__Exercise directions__. Below are some entries; report how many of their lines contain the word "overwrite", giving nothing besides the number.

Data for this exercise Block Start

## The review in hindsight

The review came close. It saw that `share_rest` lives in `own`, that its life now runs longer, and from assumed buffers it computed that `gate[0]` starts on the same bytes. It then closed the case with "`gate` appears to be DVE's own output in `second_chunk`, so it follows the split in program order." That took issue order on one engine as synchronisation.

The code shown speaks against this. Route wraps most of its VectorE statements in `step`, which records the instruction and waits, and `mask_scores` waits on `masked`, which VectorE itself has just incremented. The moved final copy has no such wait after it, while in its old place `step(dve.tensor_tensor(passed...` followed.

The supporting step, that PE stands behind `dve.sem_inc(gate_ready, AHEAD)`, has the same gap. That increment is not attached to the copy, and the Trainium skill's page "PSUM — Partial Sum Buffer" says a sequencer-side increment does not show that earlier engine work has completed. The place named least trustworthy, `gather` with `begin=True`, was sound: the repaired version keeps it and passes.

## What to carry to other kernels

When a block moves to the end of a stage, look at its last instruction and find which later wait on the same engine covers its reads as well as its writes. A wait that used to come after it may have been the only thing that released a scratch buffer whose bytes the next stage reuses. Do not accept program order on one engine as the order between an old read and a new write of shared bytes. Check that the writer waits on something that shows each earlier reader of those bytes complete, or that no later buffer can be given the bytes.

Data for this exercise Block End
Data for this exercise Block Start

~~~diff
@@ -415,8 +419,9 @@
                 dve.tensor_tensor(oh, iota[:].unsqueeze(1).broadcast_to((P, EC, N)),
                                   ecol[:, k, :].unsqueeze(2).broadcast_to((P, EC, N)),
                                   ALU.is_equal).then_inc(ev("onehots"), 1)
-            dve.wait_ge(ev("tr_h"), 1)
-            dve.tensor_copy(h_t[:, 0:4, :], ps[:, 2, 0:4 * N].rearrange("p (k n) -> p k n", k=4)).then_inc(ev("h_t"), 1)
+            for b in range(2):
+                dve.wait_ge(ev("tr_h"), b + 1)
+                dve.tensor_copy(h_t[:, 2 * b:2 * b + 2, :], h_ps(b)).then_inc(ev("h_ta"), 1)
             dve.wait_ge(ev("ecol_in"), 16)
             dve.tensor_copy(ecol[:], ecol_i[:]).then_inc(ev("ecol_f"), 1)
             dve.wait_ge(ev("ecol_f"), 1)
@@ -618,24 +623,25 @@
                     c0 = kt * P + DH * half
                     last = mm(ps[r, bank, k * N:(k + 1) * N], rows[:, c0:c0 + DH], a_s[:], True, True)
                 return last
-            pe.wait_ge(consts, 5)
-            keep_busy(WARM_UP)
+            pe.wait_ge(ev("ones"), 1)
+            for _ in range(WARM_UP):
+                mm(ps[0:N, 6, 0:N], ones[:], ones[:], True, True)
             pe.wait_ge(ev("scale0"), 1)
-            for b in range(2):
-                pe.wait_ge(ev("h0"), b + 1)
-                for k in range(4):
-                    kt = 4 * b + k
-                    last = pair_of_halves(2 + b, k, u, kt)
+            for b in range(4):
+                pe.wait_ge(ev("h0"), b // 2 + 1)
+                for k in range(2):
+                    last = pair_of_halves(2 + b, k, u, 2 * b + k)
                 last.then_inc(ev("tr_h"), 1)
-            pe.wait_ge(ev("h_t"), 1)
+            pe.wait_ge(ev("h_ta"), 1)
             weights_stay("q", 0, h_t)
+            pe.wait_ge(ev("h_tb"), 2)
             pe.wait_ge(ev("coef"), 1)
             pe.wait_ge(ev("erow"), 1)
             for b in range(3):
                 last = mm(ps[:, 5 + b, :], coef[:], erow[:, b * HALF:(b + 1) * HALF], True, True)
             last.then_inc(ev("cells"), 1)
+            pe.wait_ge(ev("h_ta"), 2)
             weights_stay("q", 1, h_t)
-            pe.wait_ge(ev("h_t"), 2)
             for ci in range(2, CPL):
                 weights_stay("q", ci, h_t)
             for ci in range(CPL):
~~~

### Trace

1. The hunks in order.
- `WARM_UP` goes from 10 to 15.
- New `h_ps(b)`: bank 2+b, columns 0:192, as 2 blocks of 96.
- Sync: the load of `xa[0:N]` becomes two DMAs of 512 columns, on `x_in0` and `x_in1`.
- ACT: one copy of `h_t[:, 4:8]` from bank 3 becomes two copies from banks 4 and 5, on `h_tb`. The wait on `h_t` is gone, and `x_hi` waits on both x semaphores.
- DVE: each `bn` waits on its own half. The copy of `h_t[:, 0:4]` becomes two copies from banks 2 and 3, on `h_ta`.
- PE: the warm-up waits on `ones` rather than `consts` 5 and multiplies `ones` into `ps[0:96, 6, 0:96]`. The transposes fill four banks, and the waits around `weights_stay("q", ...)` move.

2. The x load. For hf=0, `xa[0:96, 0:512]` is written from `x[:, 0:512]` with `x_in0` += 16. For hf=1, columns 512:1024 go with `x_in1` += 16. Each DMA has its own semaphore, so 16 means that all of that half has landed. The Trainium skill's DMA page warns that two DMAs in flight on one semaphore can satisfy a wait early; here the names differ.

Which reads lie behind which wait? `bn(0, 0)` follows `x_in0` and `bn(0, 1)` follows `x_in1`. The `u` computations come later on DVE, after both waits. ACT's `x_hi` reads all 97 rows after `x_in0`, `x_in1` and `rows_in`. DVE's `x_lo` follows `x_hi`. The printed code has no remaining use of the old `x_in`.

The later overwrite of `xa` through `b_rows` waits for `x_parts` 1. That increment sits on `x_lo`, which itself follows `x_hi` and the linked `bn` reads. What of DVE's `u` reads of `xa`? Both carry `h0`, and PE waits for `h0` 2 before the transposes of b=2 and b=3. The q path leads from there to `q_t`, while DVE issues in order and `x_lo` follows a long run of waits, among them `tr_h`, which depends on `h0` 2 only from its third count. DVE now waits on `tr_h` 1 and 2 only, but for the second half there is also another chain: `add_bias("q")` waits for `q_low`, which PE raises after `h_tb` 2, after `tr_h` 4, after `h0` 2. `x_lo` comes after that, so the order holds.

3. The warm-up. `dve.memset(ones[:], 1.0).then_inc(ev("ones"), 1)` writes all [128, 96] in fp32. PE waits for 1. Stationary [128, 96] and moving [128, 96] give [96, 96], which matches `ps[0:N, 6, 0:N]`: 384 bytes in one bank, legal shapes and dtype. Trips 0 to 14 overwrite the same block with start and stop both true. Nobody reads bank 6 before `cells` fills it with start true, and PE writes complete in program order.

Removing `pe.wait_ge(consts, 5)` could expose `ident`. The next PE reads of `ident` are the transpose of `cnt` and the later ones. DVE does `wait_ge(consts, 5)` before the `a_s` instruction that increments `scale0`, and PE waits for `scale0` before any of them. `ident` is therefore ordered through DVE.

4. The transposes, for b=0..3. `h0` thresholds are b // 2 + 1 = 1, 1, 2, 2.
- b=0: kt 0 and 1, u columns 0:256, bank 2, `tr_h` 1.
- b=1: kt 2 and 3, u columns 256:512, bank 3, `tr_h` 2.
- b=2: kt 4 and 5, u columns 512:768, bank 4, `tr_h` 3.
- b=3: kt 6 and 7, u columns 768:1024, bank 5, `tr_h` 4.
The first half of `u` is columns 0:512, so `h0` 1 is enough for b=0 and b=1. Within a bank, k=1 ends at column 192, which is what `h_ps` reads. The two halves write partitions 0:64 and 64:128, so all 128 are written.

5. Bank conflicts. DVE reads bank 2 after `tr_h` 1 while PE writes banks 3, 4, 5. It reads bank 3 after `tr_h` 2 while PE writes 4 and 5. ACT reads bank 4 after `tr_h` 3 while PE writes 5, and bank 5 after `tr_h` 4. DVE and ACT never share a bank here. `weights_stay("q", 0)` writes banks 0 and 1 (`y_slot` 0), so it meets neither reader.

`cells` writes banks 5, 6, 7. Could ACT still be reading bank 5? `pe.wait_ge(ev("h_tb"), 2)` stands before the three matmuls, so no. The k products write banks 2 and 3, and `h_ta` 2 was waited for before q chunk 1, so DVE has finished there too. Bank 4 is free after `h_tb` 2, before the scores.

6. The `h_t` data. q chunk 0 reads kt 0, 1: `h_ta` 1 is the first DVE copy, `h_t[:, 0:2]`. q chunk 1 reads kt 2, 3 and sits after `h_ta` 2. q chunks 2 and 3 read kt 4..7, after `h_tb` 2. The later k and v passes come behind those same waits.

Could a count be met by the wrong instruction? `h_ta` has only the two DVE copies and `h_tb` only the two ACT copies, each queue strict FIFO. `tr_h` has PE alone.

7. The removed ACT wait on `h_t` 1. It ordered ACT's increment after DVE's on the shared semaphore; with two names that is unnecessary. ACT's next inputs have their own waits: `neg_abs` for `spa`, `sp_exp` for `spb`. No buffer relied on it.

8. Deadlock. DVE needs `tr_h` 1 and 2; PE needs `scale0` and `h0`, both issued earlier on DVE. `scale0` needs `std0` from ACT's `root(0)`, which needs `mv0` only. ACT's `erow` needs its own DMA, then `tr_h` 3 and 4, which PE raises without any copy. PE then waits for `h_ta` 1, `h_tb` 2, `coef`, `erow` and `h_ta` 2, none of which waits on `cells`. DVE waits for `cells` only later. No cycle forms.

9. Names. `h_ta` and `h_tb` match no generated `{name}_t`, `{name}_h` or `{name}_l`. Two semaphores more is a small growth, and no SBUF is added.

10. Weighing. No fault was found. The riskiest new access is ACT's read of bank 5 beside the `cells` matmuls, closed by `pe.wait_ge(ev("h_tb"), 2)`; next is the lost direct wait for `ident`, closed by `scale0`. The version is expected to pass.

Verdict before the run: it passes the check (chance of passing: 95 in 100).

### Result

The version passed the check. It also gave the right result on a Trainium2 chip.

Data for this exercise Block End

__Written response__. 2